_EXERCISE_
Every line of the entries below that mentions "loads" is to be copied out.

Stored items
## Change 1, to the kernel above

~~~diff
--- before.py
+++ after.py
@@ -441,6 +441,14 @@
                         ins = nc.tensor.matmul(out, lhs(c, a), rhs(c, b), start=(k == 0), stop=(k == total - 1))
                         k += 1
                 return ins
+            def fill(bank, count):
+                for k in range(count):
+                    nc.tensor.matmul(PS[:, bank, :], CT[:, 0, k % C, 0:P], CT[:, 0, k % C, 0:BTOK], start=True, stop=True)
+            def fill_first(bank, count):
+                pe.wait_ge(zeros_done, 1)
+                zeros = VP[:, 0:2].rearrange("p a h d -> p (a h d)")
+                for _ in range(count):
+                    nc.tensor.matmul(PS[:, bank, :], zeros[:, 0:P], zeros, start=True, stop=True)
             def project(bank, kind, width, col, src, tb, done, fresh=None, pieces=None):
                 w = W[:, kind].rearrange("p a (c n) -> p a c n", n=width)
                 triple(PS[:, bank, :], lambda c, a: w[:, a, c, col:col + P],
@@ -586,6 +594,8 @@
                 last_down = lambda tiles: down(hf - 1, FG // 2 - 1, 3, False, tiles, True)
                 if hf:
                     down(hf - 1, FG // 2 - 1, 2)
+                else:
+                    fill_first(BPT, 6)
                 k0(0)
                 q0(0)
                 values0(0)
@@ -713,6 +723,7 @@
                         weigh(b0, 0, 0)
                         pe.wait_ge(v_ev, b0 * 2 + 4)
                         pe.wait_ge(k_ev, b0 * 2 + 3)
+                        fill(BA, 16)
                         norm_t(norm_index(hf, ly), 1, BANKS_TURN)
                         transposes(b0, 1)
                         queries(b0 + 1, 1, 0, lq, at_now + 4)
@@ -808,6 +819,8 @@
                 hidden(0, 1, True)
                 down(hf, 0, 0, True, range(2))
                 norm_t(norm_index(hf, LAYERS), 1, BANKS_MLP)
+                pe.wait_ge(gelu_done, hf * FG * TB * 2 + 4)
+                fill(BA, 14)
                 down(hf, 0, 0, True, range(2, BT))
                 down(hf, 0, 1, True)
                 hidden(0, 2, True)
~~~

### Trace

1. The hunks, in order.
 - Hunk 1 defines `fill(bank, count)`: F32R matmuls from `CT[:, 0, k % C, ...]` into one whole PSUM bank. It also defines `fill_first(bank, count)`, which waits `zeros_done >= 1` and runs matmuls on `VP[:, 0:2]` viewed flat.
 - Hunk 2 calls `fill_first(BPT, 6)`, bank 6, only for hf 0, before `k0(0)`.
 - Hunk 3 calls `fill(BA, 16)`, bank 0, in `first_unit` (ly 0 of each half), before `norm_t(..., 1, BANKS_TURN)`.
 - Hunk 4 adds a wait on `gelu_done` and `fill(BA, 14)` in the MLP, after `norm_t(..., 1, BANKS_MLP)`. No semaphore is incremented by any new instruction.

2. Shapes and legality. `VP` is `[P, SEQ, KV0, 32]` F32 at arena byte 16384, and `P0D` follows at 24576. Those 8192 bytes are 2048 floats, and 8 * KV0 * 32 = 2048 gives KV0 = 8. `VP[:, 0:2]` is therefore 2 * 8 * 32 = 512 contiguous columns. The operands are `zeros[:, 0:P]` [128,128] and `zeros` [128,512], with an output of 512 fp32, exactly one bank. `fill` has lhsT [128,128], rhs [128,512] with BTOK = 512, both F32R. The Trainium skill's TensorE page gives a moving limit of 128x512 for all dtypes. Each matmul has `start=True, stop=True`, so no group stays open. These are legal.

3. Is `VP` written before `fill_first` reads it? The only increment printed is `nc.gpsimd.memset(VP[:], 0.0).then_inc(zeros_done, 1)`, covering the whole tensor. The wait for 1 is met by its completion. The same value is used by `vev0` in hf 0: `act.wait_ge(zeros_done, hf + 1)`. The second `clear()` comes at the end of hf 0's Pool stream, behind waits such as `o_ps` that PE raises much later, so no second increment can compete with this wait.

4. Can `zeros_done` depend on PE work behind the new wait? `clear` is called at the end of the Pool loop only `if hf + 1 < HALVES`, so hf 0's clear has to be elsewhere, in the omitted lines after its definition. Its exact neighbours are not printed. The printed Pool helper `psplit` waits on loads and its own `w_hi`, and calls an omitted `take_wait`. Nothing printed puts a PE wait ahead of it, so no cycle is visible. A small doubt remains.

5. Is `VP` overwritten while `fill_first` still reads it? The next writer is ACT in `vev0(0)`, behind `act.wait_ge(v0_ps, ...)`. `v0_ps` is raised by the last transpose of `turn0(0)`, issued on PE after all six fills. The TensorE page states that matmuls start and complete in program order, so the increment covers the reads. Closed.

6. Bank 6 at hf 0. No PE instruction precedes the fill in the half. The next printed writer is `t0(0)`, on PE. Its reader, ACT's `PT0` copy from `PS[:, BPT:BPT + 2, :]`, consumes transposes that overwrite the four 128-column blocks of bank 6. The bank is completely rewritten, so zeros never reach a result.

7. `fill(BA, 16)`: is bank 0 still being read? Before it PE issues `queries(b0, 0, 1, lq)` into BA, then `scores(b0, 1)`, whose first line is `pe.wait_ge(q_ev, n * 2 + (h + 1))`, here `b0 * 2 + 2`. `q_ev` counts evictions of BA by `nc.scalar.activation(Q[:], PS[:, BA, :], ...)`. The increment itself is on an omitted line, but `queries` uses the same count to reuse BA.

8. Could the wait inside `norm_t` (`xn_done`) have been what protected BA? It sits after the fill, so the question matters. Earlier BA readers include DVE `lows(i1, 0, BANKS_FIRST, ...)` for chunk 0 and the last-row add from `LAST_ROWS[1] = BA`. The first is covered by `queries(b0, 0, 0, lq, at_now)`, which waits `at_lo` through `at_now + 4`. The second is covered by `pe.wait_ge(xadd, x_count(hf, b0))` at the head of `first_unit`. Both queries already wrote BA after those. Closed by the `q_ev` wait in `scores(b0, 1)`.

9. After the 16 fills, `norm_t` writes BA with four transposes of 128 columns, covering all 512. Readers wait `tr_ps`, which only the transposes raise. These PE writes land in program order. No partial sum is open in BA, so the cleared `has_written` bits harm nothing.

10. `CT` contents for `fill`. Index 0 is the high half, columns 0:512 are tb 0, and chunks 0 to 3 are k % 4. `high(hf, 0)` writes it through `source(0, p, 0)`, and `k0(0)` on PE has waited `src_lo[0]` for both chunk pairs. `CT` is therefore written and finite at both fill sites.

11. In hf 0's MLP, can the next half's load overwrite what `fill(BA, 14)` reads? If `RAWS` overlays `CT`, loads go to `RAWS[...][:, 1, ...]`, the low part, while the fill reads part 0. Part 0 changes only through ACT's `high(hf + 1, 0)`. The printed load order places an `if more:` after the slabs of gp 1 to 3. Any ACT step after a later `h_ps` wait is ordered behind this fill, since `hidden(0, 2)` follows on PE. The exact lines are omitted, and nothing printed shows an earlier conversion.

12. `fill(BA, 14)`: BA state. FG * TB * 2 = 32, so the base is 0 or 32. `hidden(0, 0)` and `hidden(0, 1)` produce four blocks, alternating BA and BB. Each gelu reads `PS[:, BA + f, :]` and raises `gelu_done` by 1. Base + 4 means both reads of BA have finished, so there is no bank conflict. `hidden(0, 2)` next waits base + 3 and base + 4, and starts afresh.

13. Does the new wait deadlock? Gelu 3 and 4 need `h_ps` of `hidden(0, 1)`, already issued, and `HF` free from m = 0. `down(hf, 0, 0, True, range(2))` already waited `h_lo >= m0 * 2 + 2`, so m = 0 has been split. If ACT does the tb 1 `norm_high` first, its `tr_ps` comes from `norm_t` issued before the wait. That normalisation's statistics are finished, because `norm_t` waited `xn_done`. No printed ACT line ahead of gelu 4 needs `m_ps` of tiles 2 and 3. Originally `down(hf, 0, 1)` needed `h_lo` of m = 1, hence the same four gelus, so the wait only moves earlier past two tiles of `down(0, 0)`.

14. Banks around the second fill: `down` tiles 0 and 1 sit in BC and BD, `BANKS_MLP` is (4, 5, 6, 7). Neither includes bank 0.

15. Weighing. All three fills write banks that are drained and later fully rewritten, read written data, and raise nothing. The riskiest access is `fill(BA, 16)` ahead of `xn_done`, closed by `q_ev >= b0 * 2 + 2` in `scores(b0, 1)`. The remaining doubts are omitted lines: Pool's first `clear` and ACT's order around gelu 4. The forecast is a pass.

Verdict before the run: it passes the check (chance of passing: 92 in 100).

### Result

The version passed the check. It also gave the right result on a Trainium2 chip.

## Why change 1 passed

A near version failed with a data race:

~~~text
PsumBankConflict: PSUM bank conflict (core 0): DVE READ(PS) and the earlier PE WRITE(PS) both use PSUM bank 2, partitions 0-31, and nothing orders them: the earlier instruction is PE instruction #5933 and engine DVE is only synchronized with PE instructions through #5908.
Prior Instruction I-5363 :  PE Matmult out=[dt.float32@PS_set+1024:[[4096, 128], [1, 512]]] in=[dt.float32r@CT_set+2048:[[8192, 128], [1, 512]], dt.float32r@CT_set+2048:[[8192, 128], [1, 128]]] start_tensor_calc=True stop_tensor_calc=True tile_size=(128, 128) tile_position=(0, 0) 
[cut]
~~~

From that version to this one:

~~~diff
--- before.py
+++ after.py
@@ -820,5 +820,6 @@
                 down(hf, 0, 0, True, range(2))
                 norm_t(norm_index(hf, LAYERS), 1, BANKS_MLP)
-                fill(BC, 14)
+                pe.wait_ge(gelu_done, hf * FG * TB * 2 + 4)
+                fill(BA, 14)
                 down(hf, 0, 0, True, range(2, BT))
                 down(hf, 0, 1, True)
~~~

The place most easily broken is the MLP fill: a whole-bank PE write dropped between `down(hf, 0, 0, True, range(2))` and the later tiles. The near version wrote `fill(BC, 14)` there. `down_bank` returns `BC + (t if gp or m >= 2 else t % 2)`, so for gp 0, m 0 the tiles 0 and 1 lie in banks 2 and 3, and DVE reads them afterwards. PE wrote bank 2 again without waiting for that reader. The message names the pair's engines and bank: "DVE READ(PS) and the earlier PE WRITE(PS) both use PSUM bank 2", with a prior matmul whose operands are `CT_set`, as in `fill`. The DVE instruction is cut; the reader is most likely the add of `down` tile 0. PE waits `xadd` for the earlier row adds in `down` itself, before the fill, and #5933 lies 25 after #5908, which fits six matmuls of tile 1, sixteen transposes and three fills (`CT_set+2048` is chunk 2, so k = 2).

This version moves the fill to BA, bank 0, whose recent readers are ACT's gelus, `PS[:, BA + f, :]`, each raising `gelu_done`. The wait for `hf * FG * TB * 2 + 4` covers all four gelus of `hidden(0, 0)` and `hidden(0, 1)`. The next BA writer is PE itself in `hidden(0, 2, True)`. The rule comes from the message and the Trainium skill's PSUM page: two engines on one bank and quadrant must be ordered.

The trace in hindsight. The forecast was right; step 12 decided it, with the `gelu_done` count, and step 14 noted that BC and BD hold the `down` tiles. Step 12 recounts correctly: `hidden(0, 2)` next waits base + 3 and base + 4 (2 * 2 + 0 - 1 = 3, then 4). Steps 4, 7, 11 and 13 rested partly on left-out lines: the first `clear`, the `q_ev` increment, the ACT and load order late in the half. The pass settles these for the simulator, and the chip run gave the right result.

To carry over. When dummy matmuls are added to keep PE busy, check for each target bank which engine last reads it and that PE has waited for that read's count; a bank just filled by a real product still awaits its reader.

_TASK SOLUTION_
4. Can `zeros_done` depend on PE work behind the new wait? `clear` is called at the end of the Pool loop only `if hf + 1 < HALVES`, so hf 0's clear has to be elsewhere, in the omitted lines after its definition. Its exact neighbours are not printed. The printed Pool helper `psplit` waits on loads and its own `w_hi`, and calls an omitted `take_wait`. Nothing printed puts a PE wait ahead of it, so no cycle is visible. A small doubt remains.
11. In hf 0's MLP, can the next half's load overwrite what `fill(BA, 14)` reads? If `RAWS` overlays `CT`, loads go to `RAWS[...][:, 1, ...]`, the low part, while the fill reads part 0. Part 0 changes only through ACT's `high(hf + 1, 0)`. The printed load order places an `if more:` after the slabs of gp 1 to 3. Any ACT step after a later `h_ps` wait is ordered behind this fill, since `hidden(0, 2)` follows on PE. The exact lines are omitted, and nothing printed shows an earlier conversion.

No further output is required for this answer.